“The only thing we have to fear is fear itself,” US president Franklin Delano Roosevelt insisted in his 1933 inaugural speech. These days, as bombs are going off again in London (and, for that matter, in many other places east and west) and as people are being victimized both by terrorism and the measures taken to control it, this famous aphorism seems particularly poignant. What is to be feared, certainly, is the abject thraldom of fear, the suspicion it breeds, and the potential it has to quell the spirit of humanity, to diminish our ability to act within reason and with understanding. As is the case with all epigrams, however, FDR’s becomes shorter on wisdom the longer it is pondered.
What might this be, “fear itself”? Is fear not always a reaction, whether reasonable or not? As a response to stimuli or surroundings, it is neither to be feared in “itself” nor as part of our being. The avoidance of conditions potentially harmful to us is an instinct it would hardly behoove us to conquer in our efforts to become more civilized, less primal. I lived in New York City when the World Trade Center towers crumbled in a cloud of asbestos-filled dust. What impressed me most during the immediate aftermath was that those living in fear and trembling were reminded of their mortality, encouraged to examine their everyday lives in order to find ways of making themselves useful to others. Even heroes were publicly shedding tears.
While often admired, warriors who prefer fight over flight are often less civilized than the worriers who respond to threats by trying to avoid them or void them with circumspection. In any case, fear is hardly the “only thing” to be dreaded, no matter how dire the situation. Recklessness and heedless indifference of dangerous consequences beget more horrors than caution, awe, or diffidence. What is to be feared most, perhaps, is fearmongering—the deliberate provocation of fear, the manufacturing of fear for profit or political gain. The media are open, the masses vulnerable to such designs. Yet when the fears are real and not sensed keenly enough, imagined terror may assist in making true horrors apparent.
The 7 December 1941 broadcast of Inner Sanctum Mysteries‘s “Island of Death” suggests just slow the radio industry was to react to the terror that had finally hit home. The show, however inappropriate, had to go on, for the sake of the sponsors. The titular island is not, of course, Hawaii; but it is doubtful that either this “strange and terrible tale” of black magic or the sponsor’s product, “Carter’s Little Liver Pills” (the “best friend to your sunny disposition”) could do much to get people’s minds off the topic of the day or alleviate the anxieties the news—or lack thereof—must have produced.
The government could not afford radio drama to remain escapist. Within a few weeks after the attack on Pearl Harbor, fear became a weapon aimed at mobilizing the homefront. In Arch Oboler’s “Chicago, Germany,” for instance, listeners were confronted with the dystopia of an America annexed and governed by the Nazis. With nightmarish fantasies like these, the Treasury hoped to raise millions for defense.
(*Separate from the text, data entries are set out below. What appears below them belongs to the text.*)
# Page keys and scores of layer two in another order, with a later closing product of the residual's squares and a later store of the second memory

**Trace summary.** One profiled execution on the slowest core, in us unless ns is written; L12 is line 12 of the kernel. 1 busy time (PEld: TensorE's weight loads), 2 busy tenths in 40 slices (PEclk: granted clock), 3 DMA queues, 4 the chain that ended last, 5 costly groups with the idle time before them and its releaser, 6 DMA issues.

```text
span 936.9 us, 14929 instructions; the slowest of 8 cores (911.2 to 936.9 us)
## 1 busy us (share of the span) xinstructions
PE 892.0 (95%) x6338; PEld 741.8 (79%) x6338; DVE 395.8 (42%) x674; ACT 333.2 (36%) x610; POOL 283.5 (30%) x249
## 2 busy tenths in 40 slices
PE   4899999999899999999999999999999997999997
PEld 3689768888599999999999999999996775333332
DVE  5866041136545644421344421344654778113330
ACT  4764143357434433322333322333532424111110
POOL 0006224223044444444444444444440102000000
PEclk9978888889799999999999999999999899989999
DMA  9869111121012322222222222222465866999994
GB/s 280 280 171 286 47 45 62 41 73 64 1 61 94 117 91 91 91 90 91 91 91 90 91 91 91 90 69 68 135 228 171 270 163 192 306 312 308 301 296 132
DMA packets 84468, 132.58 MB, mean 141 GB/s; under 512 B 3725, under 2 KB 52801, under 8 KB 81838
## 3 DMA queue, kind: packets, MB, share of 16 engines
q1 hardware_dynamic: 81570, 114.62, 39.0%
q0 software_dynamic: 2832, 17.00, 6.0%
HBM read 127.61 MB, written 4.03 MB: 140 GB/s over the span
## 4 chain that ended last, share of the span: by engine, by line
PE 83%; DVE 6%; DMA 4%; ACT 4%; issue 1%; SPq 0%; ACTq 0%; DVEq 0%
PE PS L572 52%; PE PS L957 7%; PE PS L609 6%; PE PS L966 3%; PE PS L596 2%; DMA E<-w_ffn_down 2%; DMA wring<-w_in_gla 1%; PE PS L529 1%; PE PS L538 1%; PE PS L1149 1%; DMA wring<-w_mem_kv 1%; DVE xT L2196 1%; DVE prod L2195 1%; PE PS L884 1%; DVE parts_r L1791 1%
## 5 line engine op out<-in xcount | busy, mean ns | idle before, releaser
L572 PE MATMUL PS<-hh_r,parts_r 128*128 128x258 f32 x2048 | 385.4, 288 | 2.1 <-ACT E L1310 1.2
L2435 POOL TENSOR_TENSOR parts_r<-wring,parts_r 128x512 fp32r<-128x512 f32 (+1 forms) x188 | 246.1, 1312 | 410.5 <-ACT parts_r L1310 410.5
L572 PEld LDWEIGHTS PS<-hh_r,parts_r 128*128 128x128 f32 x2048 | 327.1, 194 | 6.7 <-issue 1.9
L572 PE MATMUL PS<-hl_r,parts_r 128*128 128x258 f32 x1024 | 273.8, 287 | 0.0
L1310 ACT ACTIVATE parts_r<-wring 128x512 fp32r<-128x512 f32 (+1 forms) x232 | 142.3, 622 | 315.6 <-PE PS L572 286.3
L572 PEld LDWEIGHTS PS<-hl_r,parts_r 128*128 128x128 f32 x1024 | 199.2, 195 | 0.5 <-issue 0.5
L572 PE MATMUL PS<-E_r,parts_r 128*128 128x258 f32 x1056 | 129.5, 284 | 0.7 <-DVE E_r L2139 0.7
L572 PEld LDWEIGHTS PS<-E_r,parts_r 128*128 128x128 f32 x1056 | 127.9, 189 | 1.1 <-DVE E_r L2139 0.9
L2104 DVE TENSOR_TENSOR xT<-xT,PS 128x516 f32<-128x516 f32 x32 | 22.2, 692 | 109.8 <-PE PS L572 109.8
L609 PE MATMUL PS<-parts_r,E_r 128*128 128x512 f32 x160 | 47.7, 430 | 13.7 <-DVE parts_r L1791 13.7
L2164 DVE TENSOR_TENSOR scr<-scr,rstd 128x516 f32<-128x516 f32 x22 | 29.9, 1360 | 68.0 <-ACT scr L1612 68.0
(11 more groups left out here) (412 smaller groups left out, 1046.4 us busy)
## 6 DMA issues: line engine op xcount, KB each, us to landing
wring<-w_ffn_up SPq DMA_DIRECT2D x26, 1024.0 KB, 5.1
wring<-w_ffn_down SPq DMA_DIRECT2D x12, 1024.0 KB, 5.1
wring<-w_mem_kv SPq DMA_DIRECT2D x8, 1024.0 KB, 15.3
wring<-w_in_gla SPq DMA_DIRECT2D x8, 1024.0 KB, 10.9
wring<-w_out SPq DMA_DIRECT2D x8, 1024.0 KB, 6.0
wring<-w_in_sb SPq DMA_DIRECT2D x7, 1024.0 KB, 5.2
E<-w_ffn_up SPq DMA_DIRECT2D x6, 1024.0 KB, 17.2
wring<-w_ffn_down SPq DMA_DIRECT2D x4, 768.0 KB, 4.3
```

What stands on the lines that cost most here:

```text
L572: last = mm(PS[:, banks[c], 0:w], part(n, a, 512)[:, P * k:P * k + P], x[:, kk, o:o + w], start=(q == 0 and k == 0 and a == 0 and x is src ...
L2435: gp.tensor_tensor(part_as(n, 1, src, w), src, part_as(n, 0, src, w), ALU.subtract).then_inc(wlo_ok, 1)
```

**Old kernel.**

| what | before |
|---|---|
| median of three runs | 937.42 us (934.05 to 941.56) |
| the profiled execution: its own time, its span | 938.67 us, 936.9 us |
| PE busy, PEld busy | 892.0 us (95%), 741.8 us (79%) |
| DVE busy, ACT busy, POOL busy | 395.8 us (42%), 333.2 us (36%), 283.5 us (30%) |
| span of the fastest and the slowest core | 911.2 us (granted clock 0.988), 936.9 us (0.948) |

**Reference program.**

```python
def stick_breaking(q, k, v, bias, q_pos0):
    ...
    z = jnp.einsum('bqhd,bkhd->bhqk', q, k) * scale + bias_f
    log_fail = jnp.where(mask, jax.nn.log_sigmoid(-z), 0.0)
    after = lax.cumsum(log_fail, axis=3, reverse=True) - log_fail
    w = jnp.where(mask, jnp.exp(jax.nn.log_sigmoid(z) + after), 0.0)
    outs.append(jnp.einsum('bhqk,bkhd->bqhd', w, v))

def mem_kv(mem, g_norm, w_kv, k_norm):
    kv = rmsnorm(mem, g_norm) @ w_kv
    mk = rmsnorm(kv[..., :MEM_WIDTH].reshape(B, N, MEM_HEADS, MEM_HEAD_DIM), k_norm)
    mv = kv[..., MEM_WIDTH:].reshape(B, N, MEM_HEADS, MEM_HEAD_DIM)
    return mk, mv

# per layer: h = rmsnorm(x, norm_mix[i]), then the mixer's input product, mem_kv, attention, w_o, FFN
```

It is too simplistic to argue that audiences then were more gullible or less sophisticated than today’s consumers of popular culture. Certainly, the 1940s, when millions of civilians perished or faced irreparable losses as the result of global warfare, were not “innocent” times, as those pining for nostalgia might opine. They were times of uncertainty like any “now” any time, times of suffering, hardship, and frustration—times during which those tired of threats or numbed by pain needed to be reminded that a present free from fear might bring about a future without freedom, that to stop fearing might well mean to stop living.
The weekly blood-and-thunder anthologies were deemed particularly suitable to the awakening of real terror through imaginary thrills. Underlying the tension of such melodramas, wrapped up neatly within less than 30 minutes, were the anxieties of war, which were often driven home with a final curtain call appeal. Even shortly before the end of the war in Europe, when those listening to the tales of The Mysterious Traveler were invited to rejoice as ”Death Comes for Adolf Hitler” (24 March 1945), a mere month prematurely, they were cautioned that the dangers of Nazism were still very much alive. So, rather than being purely escapist, the terror of the airwaves provided anodyne thrills to impede abject thraldom.
Today, the uses of fear are well understood by the terrorists, that new breed of indiscriminals holding the world hostage; but the weapon that once was the thriller is too rarely being honed to prepare us for them.